Messianic Apologetics

Addressing the Theological and Spiritual Issues of the Broad Messianic Movement

Survey of Haggai – Tanach Survey Study

J.K. McKee surveys the Book of Haggai from a Messianic perspective. Have your study Bible handy, and be prepared to take notes!

J.K. McKee surveys the Book of Haggai from a Messianic perspective. Have your study Bible handy, and be prepared to take notes!

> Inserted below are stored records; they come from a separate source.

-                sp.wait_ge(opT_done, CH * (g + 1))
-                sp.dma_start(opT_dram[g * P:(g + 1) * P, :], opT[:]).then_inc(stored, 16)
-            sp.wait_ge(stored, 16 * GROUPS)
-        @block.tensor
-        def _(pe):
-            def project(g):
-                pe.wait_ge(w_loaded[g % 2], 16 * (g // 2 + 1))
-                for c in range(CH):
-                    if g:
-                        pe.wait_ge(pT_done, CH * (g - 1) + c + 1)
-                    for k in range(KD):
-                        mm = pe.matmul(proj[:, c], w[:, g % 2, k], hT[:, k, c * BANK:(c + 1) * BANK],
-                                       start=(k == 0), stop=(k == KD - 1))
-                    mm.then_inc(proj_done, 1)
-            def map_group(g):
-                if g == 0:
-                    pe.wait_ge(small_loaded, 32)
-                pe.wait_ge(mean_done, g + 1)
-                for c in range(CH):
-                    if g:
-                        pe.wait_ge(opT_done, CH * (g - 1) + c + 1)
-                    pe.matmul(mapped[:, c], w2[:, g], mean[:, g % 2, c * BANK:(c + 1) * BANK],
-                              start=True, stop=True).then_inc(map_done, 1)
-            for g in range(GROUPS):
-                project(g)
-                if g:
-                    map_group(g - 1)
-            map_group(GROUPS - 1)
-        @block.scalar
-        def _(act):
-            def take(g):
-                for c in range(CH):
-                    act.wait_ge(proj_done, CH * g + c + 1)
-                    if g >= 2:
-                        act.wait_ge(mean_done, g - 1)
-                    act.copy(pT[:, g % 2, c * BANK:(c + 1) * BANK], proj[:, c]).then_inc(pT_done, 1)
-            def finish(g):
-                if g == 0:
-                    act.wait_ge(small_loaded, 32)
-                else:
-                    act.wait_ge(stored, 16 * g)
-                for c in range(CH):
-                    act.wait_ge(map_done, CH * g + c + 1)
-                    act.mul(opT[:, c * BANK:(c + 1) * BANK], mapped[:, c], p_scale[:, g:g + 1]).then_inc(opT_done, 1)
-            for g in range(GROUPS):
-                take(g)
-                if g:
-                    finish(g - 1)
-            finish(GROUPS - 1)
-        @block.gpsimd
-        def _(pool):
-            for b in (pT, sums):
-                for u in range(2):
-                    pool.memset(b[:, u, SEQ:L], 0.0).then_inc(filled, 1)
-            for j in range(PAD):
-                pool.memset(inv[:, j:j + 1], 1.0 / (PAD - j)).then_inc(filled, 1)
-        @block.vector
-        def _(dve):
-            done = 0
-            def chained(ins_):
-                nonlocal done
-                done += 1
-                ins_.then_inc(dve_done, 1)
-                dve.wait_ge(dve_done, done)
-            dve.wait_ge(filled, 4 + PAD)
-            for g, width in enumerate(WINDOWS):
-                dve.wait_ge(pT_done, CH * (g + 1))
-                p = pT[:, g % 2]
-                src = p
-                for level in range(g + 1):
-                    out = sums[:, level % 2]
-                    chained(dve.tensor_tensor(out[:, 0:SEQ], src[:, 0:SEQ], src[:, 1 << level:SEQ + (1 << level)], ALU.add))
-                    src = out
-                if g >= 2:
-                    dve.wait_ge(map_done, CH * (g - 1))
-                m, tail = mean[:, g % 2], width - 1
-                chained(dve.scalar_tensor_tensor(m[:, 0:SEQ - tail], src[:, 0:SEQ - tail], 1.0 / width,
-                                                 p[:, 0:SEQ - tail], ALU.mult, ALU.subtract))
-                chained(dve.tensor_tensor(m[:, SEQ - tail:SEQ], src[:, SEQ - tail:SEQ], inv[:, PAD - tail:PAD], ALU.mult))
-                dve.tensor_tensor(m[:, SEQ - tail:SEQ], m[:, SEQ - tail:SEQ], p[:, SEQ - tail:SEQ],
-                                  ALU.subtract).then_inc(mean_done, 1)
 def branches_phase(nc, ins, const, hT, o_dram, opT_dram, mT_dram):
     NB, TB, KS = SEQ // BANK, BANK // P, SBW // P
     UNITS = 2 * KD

For further examination, you are encouraged to purchase a copy of our ministry’s commentary, A Survey of the Tanach for the Practical Messianic.

Book of Haggai

posted 29 September, 2019
reproduced from A Survey of the Tanach for the Practical Messianic

Approximate date: 520 B.C.E. (Right, conservative-moderate); 520-400s B.C.E. (Left)
Time period: construction of the Second Temple
Author(s): Haggai (Right, some conservative-moderate); Haggai and/or anonymous other(s) (some conservative moderate, some Left); anonymous (some Left)
Location of prophet/author(s): somewhere in Judah (Right, conservative-moderate, Left)
Target audience and their location: Jewish exiles having returned from Babylon

Theological Summary: Haggai was a post-exilic prophet who was used by God to encourage the returned Jewish exiles to rebuild the Temple (Ezra 5:1-2; 6:14). The name Chaggai means “festal,” “which would suggest that the prophet was born on some feast day” (IDB),[1] probably with an intended connection to one of the three major pilgrimage feasts (Passover, Pentecost, Tabernacles). We do not know very much about Haggai’s background. Some have speculated (cf. 2:3) that Haggai was present when the First Temple was destroyed, making him very old by the time his prophecies were delivered. Others, however, doubt this and believe that Haggai was probably a child when he arrived in Judea,[2] having been born in the exile. Neither view should significantly alter our interpretation of the text. Haggai began to prophesy at the time after Cyrus the Great of Persia allowed around 50,000 Jewish exiles to return home to the Land of Israel (Ezra 2:64; Nehemiah 7:66), forming the Persian province of Yehud.[3] Haggai is the second shortest book in the Tanach, after Obadiah.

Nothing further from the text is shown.